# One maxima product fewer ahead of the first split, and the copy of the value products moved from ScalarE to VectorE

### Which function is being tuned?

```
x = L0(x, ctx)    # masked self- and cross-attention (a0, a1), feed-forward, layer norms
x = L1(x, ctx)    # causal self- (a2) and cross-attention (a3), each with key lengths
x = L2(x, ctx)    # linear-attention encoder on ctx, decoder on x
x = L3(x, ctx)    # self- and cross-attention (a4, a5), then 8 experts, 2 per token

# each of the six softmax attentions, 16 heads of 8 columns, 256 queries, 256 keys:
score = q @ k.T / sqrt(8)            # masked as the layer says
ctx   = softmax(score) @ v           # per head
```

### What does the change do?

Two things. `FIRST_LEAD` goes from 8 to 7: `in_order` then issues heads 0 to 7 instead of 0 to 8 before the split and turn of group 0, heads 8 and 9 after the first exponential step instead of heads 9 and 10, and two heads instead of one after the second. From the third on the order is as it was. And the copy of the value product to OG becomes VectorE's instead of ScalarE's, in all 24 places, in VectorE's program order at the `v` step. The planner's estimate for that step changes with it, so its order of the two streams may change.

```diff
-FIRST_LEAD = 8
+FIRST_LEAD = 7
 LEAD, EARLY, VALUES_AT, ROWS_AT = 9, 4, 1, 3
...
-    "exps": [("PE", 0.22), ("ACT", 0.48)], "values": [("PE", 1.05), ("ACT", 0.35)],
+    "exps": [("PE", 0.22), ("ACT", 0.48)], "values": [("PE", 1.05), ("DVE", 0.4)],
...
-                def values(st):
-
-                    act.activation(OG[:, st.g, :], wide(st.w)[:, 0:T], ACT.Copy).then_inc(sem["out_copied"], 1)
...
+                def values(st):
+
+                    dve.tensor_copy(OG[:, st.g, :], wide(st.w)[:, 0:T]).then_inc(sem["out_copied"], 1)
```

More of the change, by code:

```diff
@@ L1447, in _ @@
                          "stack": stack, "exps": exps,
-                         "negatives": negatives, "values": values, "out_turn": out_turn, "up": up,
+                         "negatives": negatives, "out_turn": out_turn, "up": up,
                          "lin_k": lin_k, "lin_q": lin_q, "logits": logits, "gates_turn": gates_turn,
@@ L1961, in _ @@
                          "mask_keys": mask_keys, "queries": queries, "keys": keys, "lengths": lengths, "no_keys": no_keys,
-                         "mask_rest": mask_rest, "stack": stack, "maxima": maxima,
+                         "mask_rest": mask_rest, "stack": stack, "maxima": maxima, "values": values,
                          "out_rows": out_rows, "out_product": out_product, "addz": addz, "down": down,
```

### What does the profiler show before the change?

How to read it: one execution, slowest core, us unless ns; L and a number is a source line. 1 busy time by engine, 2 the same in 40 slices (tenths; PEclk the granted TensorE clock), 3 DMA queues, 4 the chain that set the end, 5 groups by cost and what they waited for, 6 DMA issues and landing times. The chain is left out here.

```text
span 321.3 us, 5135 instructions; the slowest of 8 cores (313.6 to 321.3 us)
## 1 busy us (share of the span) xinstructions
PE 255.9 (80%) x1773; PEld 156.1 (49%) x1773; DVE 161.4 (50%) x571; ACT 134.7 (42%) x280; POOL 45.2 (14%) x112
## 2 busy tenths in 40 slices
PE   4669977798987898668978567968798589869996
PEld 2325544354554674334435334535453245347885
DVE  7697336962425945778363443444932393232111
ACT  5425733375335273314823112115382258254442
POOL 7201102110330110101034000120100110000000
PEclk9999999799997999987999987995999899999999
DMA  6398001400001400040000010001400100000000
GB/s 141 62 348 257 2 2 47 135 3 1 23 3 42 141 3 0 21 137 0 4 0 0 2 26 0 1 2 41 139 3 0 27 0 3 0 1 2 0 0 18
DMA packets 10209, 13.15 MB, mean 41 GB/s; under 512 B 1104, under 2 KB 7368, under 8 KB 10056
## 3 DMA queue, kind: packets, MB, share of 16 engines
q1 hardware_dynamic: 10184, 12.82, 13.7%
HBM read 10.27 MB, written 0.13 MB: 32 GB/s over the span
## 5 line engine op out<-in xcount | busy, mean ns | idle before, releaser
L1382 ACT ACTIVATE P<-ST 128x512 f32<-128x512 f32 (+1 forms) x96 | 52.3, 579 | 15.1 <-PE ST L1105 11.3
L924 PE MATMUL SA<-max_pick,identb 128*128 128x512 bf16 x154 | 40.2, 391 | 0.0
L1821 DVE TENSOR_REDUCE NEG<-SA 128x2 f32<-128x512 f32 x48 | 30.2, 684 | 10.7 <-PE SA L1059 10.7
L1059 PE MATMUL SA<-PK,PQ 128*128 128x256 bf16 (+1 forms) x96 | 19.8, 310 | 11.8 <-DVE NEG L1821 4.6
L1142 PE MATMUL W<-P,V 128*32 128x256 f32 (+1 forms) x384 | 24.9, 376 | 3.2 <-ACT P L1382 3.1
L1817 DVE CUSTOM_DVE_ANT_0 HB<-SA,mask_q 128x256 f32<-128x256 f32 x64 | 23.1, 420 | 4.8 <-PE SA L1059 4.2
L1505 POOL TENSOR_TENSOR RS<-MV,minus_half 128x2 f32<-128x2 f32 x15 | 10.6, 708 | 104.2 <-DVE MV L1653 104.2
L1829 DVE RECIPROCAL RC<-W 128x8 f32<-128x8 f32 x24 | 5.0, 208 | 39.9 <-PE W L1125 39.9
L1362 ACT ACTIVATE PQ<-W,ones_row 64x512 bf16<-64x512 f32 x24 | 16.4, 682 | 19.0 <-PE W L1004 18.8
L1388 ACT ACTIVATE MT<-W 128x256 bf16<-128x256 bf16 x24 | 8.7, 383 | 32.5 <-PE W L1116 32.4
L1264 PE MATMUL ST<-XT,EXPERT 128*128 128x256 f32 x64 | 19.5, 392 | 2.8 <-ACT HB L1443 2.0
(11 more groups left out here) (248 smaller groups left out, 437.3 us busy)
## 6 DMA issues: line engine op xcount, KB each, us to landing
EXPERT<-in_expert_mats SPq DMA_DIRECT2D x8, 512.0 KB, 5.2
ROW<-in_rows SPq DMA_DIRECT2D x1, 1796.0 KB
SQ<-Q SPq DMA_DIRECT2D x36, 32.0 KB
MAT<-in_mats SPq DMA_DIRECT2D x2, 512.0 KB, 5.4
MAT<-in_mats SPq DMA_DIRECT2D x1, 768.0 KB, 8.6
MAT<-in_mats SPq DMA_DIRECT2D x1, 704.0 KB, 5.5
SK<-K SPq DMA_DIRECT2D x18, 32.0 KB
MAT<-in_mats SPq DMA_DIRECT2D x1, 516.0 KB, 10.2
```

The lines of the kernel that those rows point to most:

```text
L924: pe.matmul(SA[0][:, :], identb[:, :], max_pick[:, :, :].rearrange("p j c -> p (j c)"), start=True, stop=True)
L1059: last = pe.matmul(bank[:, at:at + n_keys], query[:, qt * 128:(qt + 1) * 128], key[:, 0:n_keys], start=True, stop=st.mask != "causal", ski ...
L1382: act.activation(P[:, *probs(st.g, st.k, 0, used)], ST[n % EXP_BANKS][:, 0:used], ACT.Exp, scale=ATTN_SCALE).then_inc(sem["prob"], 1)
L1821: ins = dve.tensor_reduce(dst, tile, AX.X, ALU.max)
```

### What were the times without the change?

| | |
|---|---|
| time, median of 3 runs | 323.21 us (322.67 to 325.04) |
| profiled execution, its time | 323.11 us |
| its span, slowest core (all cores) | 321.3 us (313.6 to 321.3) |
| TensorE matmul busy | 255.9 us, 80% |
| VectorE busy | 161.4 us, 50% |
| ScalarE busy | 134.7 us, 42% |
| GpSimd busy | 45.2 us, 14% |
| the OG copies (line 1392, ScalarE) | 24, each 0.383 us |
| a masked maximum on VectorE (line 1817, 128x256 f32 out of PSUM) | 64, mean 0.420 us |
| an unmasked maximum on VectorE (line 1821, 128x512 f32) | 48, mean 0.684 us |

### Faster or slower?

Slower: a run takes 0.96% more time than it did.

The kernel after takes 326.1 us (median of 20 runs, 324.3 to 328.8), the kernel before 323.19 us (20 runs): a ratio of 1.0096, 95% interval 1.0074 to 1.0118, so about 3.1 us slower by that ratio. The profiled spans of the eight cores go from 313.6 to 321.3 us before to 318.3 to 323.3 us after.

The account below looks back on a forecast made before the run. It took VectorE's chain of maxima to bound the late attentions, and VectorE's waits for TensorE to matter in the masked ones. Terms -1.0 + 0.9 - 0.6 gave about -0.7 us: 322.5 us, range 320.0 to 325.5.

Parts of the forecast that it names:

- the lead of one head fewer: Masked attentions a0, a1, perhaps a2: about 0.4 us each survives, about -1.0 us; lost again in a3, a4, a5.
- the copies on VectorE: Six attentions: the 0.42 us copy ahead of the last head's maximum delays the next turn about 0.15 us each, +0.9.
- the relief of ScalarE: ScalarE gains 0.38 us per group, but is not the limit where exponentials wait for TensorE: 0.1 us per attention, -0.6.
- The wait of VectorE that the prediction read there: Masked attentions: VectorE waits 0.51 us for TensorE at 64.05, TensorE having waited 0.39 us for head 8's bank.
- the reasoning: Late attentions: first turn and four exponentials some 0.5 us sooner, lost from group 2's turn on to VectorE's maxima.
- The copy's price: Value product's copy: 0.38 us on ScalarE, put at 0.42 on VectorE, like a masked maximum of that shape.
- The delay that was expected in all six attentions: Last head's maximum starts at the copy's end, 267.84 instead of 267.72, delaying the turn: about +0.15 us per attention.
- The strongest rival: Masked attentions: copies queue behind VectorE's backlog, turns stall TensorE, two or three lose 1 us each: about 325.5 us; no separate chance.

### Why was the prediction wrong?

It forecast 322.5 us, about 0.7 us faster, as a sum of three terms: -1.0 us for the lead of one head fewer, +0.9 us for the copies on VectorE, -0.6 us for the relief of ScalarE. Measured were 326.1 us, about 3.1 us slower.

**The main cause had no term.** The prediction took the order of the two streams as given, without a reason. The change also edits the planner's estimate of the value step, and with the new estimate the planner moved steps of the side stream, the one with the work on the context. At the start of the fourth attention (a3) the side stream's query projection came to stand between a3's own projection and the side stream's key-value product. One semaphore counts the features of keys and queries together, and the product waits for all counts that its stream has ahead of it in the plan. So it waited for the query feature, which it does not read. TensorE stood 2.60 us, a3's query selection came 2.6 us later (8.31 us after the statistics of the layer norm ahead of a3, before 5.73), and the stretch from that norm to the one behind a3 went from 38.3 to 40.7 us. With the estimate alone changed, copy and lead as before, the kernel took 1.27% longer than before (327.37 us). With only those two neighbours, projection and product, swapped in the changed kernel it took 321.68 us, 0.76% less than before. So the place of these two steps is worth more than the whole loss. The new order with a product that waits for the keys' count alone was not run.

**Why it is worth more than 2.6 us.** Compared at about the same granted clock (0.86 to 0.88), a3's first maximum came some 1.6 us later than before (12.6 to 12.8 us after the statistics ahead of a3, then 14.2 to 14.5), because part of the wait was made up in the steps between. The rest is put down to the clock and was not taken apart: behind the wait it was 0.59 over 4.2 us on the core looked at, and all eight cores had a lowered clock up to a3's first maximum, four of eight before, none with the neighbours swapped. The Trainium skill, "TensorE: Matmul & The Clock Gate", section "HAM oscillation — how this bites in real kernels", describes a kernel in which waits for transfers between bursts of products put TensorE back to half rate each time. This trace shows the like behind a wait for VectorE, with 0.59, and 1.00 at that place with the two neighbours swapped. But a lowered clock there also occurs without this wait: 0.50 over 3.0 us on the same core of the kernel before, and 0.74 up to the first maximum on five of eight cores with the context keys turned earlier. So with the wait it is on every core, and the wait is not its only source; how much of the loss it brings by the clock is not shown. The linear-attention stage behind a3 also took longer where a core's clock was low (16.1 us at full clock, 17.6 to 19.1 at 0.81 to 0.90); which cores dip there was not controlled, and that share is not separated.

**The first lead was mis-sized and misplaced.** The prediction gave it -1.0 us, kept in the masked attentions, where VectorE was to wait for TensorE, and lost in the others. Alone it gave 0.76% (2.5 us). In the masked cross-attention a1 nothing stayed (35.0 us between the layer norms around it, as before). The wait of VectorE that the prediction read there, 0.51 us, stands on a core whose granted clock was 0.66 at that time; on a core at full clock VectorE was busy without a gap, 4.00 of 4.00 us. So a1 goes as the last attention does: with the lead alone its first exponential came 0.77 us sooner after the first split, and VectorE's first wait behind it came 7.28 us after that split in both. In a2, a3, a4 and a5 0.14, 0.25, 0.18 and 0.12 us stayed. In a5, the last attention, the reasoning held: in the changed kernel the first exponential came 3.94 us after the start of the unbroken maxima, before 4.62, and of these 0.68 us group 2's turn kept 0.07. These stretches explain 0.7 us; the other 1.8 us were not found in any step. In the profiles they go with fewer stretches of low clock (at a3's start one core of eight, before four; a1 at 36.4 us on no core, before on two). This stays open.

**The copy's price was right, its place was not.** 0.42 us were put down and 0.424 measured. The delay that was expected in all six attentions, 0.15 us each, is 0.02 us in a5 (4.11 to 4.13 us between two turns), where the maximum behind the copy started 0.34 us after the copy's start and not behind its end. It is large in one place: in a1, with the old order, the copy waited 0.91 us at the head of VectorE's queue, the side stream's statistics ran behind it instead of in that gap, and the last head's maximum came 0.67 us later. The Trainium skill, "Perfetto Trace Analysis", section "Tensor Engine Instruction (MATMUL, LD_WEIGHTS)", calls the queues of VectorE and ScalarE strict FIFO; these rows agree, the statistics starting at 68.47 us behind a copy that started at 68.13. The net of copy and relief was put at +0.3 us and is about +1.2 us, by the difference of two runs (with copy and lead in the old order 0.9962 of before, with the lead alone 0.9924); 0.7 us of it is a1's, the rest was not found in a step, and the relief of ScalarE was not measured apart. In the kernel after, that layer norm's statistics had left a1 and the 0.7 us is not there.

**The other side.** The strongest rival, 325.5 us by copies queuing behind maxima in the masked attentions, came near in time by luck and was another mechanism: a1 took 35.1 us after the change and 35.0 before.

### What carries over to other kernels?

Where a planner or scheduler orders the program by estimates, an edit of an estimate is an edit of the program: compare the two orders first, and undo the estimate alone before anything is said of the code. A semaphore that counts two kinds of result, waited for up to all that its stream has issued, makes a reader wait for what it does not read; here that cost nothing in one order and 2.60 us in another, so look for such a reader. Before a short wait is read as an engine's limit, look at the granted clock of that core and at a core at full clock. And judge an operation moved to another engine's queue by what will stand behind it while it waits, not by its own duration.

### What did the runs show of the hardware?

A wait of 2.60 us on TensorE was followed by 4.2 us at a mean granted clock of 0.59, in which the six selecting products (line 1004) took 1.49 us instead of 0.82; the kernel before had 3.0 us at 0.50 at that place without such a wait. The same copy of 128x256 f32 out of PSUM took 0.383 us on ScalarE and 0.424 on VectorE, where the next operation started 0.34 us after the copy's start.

■ ACTIVITY ■
In the data above, find the line with "mean 0.684 us |" and the line with "The kernel after takes". Retype both, plus every line between them, exactly.

■ EXERCISE SOLUTION ■
| an unmasked maximum on VectorE (line 1821, 128x512 f32) | 48, mean 0.684 us |

### Faster or slower?

Slower: a run takes 0.96% more time than it did.

The kernel after takes 326.1 us (median of 20 runs, 324.3 to 328.8), the kernel before 323.19 us (20 runs): a ratio of 1.0096, 95% interval 1.0074 to 1.0118, so about 3.1 us slower by that ratio. The profiled spans of the eight cores go from 313.6 to 321.3 us before to 318.3 to 323.3 us after.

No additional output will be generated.